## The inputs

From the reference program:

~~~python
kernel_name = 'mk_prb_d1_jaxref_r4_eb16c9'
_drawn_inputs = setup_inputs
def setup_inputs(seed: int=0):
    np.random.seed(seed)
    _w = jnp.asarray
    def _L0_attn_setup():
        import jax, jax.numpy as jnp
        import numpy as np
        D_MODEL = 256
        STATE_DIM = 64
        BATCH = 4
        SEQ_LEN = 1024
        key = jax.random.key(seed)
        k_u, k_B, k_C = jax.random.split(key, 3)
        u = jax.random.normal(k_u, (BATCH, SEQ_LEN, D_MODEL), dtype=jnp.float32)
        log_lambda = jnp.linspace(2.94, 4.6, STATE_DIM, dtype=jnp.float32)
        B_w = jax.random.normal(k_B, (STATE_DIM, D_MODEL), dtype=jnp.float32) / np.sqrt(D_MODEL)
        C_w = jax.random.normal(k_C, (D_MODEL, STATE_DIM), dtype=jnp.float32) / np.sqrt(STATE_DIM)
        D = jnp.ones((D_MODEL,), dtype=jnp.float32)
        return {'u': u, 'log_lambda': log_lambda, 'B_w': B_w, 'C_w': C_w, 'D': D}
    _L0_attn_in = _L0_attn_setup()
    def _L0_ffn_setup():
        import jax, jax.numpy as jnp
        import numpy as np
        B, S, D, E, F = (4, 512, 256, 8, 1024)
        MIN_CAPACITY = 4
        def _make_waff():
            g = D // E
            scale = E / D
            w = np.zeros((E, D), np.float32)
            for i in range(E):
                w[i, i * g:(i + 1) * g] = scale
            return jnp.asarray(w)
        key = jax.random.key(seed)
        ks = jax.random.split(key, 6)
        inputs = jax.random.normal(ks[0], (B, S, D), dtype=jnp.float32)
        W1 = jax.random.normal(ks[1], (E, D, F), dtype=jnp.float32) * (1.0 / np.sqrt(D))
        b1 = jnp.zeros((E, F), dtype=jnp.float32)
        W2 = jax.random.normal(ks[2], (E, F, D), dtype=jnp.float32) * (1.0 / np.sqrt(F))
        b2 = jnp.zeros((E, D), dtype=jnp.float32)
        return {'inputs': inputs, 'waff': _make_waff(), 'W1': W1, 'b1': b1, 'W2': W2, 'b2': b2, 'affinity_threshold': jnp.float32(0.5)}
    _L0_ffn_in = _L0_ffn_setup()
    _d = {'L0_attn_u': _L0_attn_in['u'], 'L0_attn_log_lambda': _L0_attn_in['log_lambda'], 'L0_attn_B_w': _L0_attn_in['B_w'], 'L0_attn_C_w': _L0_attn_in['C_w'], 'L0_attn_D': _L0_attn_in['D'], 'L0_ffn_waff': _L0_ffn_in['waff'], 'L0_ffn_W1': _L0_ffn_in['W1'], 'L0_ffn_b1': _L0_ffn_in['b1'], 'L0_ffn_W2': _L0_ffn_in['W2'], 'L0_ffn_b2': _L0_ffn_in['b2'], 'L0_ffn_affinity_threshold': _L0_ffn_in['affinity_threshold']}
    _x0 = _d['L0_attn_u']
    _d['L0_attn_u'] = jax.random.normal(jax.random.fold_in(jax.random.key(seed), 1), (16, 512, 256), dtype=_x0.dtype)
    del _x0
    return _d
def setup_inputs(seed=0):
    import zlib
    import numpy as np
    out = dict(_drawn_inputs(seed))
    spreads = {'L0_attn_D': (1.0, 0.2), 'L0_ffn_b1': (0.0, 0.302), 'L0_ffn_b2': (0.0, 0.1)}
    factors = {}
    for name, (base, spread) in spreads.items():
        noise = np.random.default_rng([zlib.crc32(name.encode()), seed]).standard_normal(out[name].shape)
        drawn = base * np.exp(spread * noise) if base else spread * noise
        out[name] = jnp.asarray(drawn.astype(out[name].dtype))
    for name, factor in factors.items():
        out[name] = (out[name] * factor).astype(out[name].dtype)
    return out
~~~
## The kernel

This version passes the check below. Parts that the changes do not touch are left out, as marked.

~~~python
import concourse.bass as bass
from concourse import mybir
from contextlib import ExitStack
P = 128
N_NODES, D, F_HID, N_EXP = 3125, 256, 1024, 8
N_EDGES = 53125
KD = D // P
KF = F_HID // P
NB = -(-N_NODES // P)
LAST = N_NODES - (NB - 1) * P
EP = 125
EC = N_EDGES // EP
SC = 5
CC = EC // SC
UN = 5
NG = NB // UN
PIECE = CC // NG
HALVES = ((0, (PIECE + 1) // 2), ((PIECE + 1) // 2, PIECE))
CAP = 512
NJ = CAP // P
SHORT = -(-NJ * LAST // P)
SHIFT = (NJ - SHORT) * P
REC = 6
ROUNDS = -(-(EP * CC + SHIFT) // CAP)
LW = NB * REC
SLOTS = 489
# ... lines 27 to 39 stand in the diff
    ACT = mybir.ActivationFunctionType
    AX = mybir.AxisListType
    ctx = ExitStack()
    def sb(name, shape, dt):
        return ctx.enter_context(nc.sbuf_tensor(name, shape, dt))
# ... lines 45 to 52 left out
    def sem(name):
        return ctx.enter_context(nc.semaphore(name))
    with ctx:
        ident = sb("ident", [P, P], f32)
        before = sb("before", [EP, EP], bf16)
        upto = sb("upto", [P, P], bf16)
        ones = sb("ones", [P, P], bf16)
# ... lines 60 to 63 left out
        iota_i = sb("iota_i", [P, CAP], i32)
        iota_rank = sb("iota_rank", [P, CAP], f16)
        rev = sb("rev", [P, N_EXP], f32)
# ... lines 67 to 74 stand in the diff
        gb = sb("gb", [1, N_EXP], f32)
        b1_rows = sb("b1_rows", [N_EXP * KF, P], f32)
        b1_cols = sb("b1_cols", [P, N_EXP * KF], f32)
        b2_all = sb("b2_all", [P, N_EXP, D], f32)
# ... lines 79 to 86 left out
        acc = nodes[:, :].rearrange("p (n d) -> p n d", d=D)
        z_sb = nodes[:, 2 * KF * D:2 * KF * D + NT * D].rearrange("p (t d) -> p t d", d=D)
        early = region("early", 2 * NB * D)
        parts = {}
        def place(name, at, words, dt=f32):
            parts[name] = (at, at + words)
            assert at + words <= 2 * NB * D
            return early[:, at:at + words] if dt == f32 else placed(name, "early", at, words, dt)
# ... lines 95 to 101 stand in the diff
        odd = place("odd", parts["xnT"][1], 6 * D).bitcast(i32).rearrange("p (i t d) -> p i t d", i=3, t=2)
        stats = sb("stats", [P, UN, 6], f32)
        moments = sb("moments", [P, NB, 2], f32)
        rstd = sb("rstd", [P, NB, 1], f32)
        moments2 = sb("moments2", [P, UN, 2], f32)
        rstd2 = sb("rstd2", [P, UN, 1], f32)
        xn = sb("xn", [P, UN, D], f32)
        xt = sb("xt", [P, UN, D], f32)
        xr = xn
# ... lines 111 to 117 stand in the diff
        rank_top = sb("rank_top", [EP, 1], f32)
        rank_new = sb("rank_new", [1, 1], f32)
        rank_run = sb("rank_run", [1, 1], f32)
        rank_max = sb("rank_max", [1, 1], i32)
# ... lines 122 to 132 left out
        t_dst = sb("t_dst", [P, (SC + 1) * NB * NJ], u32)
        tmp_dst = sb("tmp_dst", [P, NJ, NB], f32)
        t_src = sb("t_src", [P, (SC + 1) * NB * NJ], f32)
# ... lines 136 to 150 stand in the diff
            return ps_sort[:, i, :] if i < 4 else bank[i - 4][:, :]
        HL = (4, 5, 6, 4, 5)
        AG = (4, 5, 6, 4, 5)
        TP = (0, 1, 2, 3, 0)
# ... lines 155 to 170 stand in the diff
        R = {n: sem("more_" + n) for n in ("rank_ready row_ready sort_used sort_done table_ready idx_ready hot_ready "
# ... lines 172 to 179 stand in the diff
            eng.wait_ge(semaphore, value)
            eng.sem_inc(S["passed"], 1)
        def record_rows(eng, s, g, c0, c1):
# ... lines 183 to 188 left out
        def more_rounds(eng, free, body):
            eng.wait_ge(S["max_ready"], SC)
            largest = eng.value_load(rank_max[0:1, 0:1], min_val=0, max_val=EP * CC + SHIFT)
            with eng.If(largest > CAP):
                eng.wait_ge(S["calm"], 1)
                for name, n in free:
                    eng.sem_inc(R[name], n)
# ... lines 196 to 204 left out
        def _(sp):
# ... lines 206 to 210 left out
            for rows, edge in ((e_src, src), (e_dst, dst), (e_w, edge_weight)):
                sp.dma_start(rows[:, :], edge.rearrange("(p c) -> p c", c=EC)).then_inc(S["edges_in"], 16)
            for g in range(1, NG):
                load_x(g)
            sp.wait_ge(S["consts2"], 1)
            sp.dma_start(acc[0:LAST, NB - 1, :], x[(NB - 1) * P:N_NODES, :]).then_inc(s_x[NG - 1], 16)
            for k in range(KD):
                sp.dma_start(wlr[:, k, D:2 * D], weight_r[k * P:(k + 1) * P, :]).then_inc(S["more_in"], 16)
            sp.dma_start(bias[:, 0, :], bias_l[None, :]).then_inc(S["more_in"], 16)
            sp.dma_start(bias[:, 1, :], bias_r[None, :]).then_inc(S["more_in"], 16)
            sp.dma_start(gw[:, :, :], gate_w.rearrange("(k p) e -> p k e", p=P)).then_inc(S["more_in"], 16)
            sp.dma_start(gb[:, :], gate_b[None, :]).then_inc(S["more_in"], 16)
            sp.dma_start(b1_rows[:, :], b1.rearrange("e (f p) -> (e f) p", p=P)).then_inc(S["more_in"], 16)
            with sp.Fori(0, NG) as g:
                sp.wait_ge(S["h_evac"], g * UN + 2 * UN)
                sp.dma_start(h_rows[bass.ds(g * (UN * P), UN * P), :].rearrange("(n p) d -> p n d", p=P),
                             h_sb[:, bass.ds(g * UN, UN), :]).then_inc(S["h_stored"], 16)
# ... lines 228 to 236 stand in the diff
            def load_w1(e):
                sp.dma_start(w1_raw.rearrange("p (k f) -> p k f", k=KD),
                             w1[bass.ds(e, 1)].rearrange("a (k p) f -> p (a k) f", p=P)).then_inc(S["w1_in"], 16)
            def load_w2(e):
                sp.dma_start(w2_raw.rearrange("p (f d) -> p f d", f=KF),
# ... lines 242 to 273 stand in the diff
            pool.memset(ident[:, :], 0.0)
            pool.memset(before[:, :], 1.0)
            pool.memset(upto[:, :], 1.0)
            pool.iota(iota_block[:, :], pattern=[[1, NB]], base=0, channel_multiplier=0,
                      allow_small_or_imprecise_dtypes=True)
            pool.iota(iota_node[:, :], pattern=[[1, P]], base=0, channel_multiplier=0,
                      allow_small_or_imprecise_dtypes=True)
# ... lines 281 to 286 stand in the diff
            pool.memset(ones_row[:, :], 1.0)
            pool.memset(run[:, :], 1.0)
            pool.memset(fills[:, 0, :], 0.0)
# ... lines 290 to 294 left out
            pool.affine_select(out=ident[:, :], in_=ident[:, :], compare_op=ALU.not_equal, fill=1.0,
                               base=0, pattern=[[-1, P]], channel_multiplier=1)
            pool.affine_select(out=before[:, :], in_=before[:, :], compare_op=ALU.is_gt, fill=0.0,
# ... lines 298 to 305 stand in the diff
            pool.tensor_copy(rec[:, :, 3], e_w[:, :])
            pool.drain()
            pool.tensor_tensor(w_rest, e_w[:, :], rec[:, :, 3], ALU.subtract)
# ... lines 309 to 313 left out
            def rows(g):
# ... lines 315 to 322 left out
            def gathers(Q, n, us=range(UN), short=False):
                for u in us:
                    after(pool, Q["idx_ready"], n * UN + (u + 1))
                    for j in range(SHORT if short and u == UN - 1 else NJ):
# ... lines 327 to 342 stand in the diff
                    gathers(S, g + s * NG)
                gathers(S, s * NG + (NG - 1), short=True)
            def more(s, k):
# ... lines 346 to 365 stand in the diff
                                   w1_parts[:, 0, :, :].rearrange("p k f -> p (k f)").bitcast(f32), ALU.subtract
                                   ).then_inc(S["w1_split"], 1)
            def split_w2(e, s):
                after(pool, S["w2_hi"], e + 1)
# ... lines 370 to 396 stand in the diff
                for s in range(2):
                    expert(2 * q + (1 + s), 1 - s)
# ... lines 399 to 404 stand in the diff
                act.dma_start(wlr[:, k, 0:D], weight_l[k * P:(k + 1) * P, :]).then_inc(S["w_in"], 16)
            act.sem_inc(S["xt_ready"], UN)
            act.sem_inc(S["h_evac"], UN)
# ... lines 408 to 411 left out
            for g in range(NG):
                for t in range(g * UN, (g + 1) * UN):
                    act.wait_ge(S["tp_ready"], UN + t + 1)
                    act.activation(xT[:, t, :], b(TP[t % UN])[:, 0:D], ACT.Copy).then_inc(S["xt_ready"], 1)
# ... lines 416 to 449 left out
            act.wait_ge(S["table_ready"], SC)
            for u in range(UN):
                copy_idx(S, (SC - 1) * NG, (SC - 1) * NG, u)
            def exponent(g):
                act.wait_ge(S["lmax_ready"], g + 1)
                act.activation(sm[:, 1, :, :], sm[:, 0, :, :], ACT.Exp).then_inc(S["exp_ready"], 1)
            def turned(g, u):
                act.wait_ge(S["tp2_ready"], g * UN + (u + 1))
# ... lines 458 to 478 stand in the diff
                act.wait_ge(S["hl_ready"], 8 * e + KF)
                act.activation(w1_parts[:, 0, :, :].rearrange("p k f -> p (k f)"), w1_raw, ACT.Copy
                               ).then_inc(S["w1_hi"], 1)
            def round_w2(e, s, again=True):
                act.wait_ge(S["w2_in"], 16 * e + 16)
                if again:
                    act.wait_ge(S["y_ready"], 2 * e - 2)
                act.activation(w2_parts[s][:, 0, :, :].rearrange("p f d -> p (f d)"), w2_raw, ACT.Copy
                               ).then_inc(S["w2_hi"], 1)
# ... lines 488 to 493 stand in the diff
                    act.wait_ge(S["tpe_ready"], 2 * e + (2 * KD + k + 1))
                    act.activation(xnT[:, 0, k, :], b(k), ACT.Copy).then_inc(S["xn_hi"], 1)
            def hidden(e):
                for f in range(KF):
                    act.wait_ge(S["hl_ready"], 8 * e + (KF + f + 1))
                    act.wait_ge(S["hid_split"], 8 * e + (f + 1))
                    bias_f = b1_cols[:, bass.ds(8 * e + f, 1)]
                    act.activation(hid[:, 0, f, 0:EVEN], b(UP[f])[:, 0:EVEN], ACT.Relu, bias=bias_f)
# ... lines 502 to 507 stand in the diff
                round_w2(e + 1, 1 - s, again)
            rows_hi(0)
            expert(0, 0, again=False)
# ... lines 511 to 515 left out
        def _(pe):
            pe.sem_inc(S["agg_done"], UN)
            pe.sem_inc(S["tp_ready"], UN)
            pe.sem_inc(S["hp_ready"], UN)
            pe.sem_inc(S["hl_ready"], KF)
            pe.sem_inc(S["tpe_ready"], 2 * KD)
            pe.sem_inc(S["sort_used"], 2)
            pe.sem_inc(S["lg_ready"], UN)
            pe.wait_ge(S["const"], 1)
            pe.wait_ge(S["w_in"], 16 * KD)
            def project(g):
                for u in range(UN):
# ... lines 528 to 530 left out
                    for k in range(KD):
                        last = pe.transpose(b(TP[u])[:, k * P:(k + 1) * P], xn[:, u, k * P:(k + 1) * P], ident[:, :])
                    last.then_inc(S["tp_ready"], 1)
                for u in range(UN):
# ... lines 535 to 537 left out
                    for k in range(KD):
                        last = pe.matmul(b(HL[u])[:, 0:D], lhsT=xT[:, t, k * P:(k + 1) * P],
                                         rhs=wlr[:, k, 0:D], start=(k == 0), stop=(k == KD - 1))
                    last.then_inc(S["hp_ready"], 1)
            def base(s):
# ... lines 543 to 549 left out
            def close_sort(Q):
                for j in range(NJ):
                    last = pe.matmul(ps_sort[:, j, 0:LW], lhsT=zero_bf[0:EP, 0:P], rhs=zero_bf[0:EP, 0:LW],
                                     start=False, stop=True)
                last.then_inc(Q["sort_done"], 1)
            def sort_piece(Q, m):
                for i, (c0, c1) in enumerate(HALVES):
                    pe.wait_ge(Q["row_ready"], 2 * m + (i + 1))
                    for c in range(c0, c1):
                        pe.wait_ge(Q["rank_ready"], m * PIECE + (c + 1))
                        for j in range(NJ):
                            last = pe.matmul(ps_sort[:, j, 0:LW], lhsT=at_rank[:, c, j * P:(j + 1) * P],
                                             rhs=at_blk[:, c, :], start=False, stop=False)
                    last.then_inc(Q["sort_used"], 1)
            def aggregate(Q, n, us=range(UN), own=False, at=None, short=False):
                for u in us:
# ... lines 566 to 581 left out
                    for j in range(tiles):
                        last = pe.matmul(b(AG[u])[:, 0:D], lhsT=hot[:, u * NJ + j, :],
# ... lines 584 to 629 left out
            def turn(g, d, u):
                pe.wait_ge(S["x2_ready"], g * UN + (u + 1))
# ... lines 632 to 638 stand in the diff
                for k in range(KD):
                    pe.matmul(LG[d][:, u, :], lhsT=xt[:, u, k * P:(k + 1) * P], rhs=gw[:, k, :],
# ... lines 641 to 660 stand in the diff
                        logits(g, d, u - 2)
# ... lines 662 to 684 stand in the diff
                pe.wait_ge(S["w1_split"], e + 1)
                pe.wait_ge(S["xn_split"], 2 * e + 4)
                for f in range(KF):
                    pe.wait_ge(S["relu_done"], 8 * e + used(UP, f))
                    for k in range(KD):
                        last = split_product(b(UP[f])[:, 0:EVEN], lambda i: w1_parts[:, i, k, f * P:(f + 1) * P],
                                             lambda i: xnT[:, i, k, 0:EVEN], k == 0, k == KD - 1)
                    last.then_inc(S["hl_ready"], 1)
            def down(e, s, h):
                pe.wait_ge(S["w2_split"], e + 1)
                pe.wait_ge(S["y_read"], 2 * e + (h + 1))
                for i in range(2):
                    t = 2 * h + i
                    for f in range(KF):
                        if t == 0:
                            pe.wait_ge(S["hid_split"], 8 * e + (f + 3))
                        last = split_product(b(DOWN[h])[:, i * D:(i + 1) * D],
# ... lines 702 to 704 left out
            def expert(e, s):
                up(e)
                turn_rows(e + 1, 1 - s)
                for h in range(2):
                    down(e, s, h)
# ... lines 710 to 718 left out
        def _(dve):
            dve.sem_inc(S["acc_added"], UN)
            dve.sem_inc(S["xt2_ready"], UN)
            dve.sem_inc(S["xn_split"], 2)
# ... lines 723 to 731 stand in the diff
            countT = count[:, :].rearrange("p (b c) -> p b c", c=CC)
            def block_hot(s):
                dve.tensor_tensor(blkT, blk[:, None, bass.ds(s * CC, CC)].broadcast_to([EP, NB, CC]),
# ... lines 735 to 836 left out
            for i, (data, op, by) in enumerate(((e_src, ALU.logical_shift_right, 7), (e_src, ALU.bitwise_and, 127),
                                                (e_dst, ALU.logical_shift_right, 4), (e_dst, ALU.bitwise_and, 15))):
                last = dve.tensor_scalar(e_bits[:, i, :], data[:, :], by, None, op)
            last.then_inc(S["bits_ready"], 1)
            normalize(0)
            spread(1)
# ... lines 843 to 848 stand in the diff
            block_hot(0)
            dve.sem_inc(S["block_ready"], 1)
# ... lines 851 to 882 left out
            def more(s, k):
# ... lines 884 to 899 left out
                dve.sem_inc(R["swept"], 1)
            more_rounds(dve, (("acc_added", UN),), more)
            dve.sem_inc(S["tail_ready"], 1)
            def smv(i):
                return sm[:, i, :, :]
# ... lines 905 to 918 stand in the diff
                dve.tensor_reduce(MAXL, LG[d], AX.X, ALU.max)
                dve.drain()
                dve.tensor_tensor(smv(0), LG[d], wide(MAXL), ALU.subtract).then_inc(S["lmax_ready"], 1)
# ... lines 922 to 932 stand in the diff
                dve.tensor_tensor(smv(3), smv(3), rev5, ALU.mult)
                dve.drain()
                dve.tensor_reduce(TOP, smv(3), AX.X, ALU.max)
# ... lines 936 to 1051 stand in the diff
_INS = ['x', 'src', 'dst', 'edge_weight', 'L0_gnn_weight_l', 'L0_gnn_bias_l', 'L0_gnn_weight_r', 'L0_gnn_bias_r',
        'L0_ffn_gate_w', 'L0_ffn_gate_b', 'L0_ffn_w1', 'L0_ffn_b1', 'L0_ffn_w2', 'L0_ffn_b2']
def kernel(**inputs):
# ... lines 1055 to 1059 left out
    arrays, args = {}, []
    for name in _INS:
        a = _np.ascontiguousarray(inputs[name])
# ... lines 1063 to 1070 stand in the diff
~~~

_ _ _

### [AIM OF THE EXERCISE]
Go through the listing above and return each line where the word "bass" occurs.

### [SOLUTION FOR THIS TASK]
import concourse.bass as bass
                sp.dma_start(h_rows[bass.ds(g * (UN * P), UN * P), :].rearrange("(n p) d -> p n d", p=P),
                             h_sb[:, bass.ds(g * UN, UN), :]).then_inc(S["h_stored"], 16)
                             w1[bass.ds(e, 1)].rearrange("a (k p) f -> p (a k) f", p=P)).then_inc(S["w1_in"], 16)
                    bias_f = b1_cols[:, bass.ds(8 * e + f, 1)]
                dve.tensor_tensor(blkT, blk[:, None, bass.ds(s * CC, CC)].broadcast_to([EP, NB, CC]),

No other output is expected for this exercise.